ABOUT THIS TASK> Using the data beneath this instruction, retype only the lines from the one that contains "- The last step: Last" down to the one that contains "stages account for.", both included, exactly as they appear.

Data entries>
========================

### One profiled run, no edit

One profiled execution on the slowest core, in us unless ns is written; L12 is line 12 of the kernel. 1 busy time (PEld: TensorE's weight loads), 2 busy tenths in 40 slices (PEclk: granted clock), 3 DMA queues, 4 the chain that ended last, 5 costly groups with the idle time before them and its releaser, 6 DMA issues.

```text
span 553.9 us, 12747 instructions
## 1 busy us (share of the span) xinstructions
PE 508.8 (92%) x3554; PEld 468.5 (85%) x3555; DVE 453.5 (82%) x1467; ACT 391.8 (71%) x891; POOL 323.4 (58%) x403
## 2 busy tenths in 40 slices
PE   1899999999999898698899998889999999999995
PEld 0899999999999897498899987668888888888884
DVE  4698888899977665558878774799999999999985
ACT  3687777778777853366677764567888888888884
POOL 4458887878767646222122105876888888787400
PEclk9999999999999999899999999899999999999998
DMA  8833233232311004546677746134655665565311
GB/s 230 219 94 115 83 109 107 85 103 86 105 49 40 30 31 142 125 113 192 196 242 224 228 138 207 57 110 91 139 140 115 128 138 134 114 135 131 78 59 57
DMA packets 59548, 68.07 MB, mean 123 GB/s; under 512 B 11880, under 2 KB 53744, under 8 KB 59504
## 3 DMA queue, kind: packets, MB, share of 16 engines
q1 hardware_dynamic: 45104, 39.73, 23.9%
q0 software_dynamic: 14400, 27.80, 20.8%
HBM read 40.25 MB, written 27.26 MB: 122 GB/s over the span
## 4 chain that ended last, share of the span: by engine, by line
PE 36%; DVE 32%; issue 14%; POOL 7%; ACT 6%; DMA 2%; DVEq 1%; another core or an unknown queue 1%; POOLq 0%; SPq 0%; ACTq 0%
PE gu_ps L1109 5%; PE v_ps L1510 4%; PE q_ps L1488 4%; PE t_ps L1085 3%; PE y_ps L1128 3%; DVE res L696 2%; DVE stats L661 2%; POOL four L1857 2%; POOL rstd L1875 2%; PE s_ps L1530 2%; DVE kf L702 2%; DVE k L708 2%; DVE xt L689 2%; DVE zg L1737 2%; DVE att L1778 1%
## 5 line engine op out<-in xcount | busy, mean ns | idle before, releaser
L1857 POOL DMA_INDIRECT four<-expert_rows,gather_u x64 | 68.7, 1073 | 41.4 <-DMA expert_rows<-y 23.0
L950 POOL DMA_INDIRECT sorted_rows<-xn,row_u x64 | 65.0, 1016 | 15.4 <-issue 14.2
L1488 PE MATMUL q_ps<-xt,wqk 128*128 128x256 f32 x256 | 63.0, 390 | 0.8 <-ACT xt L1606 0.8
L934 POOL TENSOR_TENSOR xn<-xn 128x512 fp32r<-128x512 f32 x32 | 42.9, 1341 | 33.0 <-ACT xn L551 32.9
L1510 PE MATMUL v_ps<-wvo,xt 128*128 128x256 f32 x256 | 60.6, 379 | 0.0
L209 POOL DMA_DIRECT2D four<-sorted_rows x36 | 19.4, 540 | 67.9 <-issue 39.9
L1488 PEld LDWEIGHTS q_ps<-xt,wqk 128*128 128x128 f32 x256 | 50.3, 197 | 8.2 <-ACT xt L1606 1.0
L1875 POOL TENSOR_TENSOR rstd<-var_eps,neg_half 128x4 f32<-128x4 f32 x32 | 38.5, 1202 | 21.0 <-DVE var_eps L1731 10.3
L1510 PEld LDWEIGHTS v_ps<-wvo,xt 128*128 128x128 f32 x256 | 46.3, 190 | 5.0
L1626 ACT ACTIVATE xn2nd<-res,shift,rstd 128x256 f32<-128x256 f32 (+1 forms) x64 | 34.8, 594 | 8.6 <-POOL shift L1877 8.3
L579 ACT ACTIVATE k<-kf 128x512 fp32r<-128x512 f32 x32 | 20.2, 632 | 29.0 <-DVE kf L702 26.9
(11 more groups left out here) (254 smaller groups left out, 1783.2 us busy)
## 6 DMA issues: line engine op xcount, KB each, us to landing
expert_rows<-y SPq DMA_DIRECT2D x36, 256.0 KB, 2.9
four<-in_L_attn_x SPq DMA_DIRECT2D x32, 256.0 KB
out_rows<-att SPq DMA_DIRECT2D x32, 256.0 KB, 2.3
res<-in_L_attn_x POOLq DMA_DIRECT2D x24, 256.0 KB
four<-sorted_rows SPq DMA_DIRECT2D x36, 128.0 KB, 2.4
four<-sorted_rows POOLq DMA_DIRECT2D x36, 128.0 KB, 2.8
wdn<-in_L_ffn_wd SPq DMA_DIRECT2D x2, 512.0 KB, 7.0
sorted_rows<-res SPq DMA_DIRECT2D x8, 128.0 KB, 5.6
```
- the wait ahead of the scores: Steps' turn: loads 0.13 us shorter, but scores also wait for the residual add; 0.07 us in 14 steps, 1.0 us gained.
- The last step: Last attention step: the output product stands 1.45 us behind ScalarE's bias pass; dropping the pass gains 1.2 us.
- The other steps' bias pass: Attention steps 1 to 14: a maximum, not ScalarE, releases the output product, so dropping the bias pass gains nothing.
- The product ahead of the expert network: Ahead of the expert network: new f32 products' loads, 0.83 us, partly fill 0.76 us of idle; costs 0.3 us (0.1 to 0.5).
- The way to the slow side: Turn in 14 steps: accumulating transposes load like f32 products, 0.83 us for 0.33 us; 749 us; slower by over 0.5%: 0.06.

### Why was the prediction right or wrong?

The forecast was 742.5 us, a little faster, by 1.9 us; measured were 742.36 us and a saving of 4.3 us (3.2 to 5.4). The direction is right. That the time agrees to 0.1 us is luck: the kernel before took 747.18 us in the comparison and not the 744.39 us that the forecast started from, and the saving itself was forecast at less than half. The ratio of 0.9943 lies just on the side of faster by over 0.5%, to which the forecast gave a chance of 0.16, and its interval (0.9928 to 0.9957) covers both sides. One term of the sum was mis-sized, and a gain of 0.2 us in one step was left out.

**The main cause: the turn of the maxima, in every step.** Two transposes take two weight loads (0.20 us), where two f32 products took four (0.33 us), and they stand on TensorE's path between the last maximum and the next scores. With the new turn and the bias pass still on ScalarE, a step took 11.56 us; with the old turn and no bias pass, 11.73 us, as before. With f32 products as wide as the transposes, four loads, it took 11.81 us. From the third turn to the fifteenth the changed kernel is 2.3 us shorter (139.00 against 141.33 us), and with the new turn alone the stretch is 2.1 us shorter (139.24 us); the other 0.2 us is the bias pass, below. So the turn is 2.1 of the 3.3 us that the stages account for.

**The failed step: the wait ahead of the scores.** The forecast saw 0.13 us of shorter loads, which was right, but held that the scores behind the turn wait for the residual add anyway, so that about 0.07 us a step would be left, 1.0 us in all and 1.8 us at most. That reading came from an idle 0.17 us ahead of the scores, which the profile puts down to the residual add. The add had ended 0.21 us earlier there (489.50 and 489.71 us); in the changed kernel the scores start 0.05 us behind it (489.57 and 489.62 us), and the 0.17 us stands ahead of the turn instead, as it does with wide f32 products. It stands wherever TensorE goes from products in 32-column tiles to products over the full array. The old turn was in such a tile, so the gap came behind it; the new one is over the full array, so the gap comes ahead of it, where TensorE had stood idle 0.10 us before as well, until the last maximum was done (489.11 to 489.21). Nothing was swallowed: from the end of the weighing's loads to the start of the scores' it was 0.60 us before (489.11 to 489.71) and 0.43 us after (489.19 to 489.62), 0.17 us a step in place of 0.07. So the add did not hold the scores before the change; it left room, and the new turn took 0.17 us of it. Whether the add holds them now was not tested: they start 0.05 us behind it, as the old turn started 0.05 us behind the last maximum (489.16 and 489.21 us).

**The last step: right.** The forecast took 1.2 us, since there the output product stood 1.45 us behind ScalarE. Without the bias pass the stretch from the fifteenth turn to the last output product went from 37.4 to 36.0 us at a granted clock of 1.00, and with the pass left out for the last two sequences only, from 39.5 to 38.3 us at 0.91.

========================

SOLUTION TO THIS TASK>
- The last step: Last attention step: the output product stands 1.45 us behind ScalarE's bias pass; dropping the pass gains 1.2 us.
- The other steps' bias pass: Attention steps 1 to 14: a maximum, not ScalarE, releases the output product, so dropping the bias pass gains nothing.
- The product ahead of the expert network: Ahead of the expert network: new f32 products' loads, 0.83 us, partly fill 0.76 us of idle; costs 0.3 us (0.1 to 0.5).
- The way to the slow side: Turn in 14 steps: accumulating transposes load like f32 products, 0.83 us for 0.33 us; 749 us; slower by over 0.5%: 0.06.

### Why was the prediction right or wrong?

The forecast was 742.5 us, a little faster, by 1.9 us; measured were 742.36 us and a saving of 4.3 us (3.2 to 5.4). The direction is right. That the time agrees to 0.1 us is luck: the kernel before took 747.18 us in the comparison and not the 744.39 us that the forecast started from, and the saving itself was forecast at less than half. The ratio of 0.9943 lies just on the side of faster by over 0.5%, to which the forecast gave a chance of 0.16, and its interval (0.9928 to 0.9957) covers both sides. One term of the sum was mis-sized, and a gain of 0.2 us in one step was left out.

**The main cause: the turn of the maxima, in every step.** Two transposes take two weight loads (0.20 us), where two f32 products took four (0.33 us), and they stand on TensorE's path between the last maximum and the next scores. With the new turn and the bias pass still on ScalarE, a step took 11.56 us; with the old turn and no bias pass, 11.73 us, as before. With f32 products as wide as the transposes, four loads, it took 11.81 us. From the third turn to the fifteenth the changed kernel is 2.3 us shorter (139.00 against 141.33 us), and with the new turn alone the stretch is 2.1 us shorter (139.24 us); the other 0.2 us is the bias pass, below. So the turn is 2.1 of the 3.3 us that the stages account for.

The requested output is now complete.